If any of the co-founders step up their philanthropy, expect them to focus on their home territory, Atlanta. The city and surrounding area is already the focal point of Chestnut’s past donations and the company’s social responsibility portfolio. Donations concentrated in Atlanta from a set of new billionaires could be a big deal for the city. After all, consider how Arthur Blank, co-founder of Home Depot, is shaping up in Atlanta as both a businessman and a philanthropist, with a net worth of around $ 7.3 billion. Chestnut and Kurzius now order a lot more from each other.

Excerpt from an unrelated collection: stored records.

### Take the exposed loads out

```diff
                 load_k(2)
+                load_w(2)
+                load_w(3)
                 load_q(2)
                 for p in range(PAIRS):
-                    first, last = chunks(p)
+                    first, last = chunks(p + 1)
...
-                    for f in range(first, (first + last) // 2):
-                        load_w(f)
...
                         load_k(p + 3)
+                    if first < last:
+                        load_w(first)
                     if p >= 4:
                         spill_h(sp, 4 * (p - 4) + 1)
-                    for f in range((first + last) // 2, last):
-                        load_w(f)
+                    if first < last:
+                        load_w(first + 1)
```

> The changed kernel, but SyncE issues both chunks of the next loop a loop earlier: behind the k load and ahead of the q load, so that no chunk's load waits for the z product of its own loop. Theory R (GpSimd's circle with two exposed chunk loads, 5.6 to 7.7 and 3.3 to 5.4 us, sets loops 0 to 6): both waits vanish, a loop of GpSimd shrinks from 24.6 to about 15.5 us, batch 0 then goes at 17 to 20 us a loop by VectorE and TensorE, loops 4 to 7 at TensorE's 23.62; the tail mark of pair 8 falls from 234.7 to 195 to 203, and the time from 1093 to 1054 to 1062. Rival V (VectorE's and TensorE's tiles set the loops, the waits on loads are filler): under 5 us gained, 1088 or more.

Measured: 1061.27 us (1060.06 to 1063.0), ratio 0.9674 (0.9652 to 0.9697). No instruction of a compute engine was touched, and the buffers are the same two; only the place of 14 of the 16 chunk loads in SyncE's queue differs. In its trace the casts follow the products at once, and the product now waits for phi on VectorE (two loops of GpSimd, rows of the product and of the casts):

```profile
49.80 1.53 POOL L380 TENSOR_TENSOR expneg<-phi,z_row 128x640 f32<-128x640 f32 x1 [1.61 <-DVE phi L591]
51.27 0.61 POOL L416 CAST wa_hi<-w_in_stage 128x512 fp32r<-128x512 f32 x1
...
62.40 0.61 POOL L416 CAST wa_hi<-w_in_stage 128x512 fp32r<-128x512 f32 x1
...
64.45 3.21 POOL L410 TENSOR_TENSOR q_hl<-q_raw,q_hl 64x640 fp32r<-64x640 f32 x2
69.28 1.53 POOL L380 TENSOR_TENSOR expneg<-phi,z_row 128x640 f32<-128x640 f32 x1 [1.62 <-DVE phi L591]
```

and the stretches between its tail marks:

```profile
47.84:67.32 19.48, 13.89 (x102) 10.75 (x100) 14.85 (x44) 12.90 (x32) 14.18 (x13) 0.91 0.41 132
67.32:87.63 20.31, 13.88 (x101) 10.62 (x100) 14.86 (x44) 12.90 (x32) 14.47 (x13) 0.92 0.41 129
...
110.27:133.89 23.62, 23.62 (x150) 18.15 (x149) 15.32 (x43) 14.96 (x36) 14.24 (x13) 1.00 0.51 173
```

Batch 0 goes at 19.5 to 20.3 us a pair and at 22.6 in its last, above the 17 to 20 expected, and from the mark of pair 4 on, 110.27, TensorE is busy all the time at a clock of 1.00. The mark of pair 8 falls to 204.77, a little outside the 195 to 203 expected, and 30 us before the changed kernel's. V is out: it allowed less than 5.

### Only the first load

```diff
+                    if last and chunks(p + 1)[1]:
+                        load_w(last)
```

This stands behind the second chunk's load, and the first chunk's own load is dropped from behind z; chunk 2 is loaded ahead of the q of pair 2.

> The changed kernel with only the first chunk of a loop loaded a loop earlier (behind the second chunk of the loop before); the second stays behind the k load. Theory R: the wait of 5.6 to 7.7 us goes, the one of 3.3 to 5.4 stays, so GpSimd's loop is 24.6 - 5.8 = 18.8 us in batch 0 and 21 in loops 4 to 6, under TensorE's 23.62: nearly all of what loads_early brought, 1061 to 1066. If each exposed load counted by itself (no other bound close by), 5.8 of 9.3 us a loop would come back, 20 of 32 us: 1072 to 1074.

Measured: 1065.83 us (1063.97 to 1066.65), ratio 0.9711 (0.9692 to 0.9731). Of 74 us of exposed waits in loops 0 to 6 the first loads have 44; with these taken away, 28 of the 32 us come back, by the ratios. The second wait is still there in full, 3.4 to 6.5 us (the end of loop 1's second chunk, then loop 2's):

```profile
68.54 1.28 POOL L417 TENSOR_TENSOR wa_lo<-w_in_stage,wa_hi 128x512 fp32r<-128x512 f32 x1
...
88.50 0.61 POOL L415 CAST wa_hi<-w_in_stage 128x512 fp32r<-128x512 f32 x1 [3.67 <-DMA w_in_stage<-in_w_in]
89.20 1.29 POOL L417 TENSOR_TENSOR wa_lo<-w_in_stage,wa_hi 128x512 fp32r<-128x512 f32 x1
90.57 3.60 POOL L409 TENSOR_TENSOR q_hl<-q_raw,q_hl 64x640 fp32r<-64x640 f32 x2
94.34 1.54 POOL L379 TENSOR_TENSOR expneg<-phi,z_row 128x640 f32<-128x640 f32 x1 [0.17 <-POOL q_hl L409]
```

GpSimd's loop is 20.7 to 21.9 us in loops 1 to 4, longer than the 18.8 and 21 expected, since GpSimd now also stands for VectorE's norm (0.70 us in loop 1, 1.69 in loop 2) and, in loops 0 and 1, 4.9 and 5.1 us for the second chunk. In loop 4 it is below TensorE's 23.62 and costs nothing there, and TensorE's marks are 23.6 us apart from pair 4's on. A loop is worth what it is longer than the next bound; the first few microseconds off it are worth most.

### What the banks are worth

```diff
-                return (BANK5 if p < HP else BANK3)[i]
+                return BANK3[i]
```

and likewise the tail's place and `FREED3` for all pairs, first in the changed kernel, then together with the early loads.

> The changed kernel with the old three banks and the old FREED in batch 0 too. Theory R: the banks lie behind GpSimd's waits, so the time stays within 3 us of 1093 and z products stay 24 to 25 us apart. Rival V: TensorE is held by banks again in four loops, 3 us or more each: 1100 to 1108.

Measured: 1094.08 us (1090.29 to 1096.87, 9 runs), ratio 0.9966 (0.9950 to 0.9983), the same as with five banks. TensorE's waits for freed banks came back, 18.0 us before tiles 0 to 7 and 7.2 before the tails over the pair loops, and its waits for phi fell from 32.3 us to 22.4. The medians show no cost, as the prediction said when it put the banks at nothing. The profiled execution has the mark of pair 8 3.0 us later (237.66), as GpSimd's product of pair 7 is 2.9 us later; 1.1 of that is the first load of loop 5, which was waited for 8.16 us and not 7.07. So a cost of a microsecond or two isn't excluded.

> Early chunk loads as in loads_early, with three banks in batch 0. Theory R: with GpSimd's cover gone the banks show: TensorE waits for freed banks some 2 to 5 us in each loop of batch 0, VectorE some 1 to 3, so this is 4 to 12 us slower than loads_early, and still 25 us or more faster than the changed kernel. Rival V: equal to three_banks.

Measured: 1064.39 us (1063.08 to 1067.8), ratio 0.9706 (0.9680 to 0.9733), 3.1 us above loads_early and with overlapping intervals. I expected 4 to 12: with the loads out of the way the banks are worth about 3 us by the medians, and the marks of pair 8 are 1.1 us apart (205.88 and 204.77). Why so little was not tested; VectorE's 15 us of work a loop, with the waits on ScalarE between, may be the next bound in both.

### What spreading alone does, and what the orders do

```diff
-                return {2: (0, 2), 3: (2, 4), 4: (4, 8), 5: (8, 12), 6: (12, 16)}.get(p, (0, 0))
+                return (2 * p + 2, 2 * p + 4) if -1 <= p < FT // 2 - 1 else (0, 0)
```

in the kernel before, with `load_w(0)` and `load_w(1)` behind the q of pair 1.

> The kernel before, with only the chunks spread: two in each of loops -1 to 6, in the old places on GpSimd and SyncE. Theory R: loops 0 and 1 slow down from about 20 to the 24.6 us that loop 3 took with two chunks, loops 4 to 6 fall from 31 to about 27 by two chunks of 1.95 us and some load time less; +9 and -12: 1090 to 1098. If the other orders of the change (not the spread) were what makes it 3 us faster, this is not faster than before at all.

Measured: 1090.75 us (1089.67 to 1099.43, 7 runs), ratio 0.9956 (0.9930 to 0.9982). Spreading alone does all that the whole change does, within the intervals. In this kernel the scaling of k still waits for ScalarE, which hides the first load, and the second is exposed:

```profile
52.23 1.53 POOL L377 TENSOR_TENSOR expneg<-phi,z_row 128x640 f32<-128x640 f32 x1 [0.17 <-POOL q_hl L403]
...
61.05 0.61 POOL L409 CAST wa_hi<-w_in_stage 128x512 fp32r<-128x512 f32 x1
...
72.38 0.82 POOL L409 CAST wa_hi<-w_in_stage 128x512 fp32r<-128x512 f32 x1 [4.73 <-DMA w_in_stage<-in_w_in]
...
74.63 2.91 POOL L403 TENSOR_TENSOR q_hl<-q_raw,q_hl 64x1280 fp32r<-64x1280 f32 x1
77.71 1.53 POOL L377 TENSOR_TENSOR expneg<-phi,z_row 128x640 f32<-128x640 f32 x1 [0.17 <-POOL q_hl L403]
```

It’s also worth bearing in mind that Mailchimp – and its sale to Intuit – is far from controversial. Earlier this year, Business Insider reported on long-standing concerns about DCI within Mailchimp’s ranks that have led to a “massive exodus of women and people of color.” The sale also angered employees who never had a chance to acquire shares in the company, even though Chestnut and Kurzius apparently “promised they would never sell.”

Stories have thrown clouds over these tech founders’ entry into the aftermarket world, and DCI’s story in particular makes you wonder if there are any equity-focused donations. on the horizon. Either way, and especially for the city of Atlanta, we expect there is definitely more to come.